BEGIN SUPPLIED INFORMATION
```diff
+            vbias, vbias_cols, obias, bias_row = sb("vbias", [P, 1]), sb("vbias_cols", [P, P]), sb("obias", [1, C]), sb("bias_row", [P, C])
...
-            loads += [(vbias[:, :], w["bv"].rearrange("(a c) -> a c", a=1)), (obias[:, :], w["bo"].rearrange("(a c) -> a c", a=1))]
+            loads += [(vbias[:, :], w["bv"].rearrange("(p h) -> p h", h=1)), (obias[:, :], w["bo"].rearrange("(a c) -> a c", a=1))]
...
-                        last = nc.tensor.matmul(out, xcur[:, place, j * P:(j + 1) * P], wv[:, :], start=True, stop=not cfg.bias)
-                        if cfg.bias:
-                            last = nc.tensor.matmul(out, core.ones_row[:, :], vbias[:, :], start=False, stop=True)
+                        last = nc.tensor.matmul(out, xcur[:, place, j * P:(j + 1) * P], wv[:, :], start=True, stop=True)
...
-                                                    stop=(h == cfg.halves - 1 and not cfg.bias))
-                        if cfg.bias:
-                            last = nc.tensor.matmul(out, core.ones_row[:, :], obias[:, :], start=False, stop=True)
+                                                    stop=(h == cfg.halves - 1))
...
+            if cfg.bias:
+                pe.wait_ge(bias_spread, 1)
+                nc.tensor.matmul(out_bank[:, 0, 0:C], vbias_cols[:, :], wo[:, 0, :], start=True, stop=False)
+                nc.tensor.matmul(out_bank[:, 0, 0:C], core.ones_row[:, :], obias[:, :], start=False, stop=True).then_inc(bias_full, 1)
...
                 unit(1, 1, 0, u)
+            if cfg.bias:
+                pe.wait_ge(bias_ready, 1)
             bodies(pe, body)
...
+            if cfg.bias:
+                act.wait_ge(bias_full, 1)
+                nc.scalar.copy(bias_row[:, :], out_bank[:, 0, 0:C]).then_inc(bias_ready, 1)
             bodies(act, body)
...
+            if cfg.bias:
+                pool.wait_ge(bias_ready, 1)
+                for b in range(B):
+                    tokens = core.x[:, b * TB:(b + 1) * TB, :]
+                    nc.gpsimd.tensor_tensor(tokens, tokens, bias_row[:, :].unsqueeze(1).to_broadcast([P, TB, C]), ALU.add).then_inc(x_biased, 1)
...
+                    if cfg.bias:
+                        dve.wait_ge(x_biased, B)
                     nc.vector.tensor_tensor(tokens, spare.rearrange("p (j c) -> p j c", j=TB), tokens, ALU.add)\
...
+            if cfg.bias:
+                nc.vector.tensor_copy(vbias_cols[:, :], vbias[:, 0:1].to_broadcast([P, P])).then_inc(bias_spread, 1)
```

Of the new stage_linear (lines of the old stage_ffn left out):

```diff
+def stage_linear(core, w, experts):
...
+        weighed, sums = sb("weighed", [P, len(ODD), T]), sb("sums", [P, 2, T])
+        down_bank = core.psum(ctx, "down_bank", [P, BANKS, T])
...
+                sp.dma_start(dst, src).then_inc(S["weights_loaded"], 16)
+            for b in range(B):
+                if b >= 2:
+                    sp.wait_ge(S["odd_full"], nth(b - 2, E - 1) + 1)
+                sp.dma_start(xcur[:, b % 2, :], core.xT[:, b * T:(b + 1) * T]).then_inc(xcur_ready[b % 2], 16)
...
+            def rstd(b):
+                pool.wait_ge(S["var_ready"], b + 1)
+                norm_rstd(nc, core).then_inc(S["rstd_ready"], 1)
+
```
END SUPPLIED INFORMATION
WHAT TO DO
Take the records and restate them word for word.

SOLUTION TO THE EXERCISE
```diff
+            vbias, vbias_cols, obias, bias_row = sb("vbias", [P, 1]), sb("vbias_cols", [P, P]), sb("obias", [1, C]), sb("bias_row", [P, C])
...
-            loads += [(vbias[:, :], w["bv"].rearrange("(a c) -> a c", a=1)), (obias[:, :], w["bo"].rearrange("(a c) -> a c", a=1))]
+            loads += [(vbias[:, :], w["bv"].rearrange("(p h) -> p h", h=1)), (obias[:, :], w["bo"].rearrange("(a c) -> a c", a=1))]
...
-                        last = nc.tensor.matmul(out, xcur[:, place, j * P:(j + 1) * P], wv[:, :], start=True, stop=not cfg.bias)
-                        if cfg.bias:
-                            last = nc.tensor.matmul(out, core.ones_row[:, :], vbias[:, :], start=False, stop=True)
+                        last = nc.tensor.matmul(out, xcur[:, place, j * P:(j + 1) * P], wv[:, :], start=True, stop=True)
...
-                                                    stop=(h == cfg.halves - 1 and not cfg.bias))
-                        if cfg.bias:
-                            last = nc.tensor.matmul(out, core.ones_row[:, :], obias[:, :], start=False, stop=True)
+                                                    stop=(h == cfg.halves - 1))
...
+            if cfg.bias:
+                pe.wait_ge(bias_spread, 1)
+                nc.tensor.matmul(out_bank[:, 0, 0:C], vbias_cols[:, :], wo[:, 0, :], start=True, stop=False)
+                nc.tensor.matmul(out_bank[:, 0, 0:C], core.ones_row[:, :], obias[:, :], start=False, stop=True).then_inc(bias_full, 1)
...
                 unit(1, 1, 0, u)
+            if cfg.bias:
+                pe.wait_ge(bias_ready, 1)
             bodies(pe, body)
...
+            if cfg.bias:
+                act.wait_ge(bias_full, 1)
+                nc.scalar.copy(bias_row[:, :], out_bank[:, 0, 0:C]).then_inc(bias_ready, 1)
             bodies(act, body)
...
+            if cfg.bias:
+                pool.wait_ge(bias_ready, 1)
+                for b in range(B):
+                    tokens = core.x[:, b * TB:(b + 1) * TB, :]
+                    nc.gpsimd.tensor_tensor(tokens, tokens, bias_row[:, :].unsqueeze(1).to_broadcast([P, TB, C]), ALU.add).then_inc(x_biased, 1)
...
+                    if cfg.bias:
+                        dve.wait_ge(x_biased, B)
                     nc.vector.tensor_tensor(tokens, spare.rearrange("p (j c) -> p j c", j=TB), tokens, ALU.add)\
...
+            if cfg.bias:
+                nc.vector.tensor_copy(vbias_cols[:, :], vbias[:, 0:1].to_broadcast([P, P])).then_inc(bias_spread, 1)
```

Of the new stage_linear (lines of the old stage_ffn left out):

```diff
+def stage_linear(core, w, experts):
...
+        weighed, sums = sb("weighed", [P, len(ODD), T]), sb("sums", [P, 2, T])
+        down_bank = core.psum(ctx, "down_bank", [P, BANKS, T])
...
+                sp.dma_start(dst, src).then_inc(S["weights_loaded"], 16)
+            for b in range(B):
+                if b >= 2:
+                    sp.wait_ge(S["odd_full"], nth(b - 2, E - 1) + 1)
+                sp.dma_start(xcur[:, b % 2, :], core.xT[:, b * T:(b + 1) * T]).then_inc(xcur_ready[b % 2], 16)
...
+            def rstd(b):
+                pool.wait_ge(S["var_ready"], b + 1)
+                norm_rstd(nc, core).then_inc(S["rstd_ready"], 1)
+
```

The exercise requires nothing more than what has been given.